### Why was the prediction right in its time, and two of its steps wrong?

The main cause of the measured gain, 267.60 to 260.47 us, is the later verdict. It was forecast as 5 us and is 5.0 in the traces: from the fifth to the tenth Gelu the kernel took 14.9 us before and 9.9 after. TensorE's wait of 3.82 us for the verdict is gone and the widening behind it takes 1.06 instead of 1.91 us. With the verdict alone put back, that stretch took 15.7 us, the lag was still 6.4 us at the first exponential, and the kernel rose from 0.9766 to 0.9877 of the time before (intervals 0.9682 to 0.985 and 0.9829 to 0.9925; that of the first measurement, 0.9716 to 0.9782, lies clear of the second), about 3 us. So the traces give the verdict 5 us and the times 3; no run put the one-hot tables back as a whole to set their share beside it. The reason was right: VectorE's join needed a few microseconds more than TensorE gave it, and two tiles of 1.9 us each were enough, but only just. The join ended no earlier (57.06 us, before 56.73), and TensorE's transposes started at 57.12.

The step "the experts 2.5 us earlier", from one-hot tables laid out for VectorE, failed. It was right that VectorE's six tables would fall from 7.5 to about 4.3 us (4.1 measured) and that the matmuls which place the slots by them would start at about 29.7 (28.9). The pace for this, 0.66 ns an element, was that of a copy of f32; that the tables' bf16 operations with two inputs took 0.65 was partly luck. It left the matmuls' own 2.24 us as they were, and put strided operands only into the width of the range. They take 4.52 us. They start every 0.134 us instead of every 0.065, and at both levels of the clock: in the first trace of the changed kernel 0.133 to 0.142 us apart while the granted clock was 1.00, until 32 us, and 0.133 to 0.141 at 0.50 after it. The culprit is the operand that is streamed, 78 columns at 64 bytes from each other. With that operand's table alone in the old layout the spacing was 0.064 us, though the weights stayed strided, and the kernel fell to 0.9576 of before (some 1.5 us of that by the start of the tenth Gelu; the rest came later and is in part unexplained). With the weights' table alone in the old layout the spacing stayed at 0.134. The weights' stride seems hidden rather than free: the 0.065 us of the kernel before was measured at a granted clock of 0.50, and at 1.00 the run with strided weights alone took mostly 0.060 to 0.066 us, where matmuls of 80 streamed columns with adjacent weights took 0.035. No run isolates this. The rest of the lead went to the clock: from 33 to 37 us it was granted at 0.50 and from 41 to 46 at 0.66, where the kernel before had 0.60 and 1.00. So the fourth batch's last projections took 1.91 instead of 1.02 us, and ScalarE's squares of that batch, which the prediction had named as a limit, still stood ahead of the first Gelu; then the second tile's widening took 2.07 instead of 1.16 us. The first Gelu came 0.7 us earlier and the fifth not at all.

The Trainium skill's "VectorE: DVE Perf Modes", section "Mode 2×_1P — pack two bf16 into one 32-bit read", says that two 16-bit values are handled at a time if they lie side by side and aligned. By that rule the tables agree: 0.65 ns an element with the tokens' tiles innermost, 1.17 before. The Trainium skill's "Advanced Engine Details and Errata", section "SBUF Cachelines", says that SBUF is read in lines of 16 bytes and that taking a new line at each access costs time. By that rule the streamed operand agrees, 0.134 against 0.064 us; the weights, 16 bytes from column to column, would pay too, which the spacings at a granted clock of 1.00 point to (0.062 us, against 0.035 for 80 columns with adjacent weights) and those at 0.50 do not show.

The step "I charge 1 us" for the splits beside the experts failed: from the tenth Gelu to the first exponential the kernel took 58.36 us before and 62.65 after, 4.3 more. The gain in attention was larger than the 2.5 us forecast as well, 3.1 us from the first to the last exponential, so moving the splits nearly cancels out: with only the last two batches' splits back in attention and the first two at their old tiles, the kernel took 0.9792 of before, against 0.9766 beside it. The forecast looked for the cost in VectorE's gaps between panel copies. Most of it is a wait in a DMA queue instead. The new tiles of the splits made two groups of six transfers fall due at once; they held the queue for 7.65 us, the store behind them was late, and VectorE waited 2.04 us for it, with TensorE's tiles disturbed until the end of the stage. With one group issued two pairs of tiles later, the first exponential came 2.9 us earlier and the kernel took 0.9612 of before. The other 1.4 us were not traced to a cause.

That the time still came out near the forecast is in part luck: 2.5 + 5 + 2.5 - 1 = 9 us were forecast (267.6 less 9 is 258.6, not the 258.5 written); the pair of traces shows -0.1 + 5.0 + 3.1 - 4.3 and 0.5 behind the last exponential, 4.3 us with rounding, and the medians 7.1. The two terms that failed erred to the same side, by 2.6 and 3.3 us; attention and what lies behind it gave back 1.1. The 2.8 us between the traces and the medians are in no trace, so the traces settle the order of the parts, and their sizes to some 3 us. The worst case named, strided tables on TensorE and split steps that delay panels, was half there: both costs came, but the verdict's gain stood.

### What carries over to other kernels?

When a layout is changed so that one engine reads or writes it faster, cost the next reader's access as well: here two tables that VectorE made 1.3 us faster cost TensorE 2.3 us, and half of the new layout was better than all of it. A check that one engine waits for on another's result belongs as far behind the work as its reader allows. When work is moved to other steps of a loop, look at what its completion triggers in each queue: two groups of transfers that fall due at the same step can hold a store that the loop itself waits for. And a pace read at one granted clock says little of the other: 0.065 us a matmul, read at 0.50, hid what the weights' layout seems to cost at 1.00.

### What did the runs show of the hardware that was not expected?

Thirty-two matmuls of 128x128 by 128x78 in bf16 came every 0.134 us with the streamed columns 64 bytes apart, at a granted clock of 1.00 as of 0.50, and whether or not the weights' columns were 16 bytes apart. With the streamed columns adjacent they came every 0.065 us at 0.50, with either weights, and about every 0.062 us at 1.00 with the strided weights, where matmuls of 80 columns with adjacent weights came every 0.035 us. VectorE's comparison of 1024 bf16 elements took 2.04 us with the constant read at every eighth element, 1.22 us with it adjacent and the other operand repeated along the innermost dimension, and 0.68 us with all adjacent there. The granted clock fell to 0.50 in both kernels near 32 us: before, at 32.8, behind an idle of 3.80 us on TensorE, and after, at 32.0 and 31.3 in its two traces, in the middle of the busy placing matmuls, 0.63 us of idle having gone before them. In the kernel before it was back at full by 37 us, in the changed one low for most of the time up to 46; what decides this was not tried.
--------
_PROBLEM REQUIREMENTS_.
Please, from the material above, copy only the lines from the line with "That the time" up to and including the line with "### What did", exactly as written.

_EXERCISE RESULT_.
That the time still came out near the forecast is in part luck: 2.5 + 5 + 2.5 - 1 = 9 us were forecast (267.6 less 9 is 258.6, not the 258.5 written); the pair of traces shows -0.1 + 5.0 + 3.1 - 4.3 and 0.5 behind the last exponential, 4.3 us with rounding, and the medians 7.1. The two terms that failed erred to the same side, by 2.6 and 3.3 us; attention and what lies behind it gave back 1.1. The 2.8 us between the traces and the medians are in no trace, so the traces settle the order of the parts, and their sizes to some 3 us. The worst case named, strided tables on TensorE and split steps that delay panels, was half there: both costs came, but the verdict's gain stood.

### What carries over to other kernels?

When a layout is changed so that one engine reads or writes it faster, cost the next reader's access as well: here two tables that VectorE made 1.3 us faster cost TensorE 2.3 us, and half of the new layout was better than all of it. A check that one engine waits for on another's result belongs as far behind the work as its reader allows. When work is moved to other steps of a loop, look at what its completion triggers in each queue: two groups of transfers that fall due at the same step can hold a store that the loop itself waits for. And a pace read at one granted clock says little of the other: 0.065 us a matmul, read at 0.50, hid what the weights' layout seems to cost at 1.00.

### What did the runs show of the hardware that was not expected?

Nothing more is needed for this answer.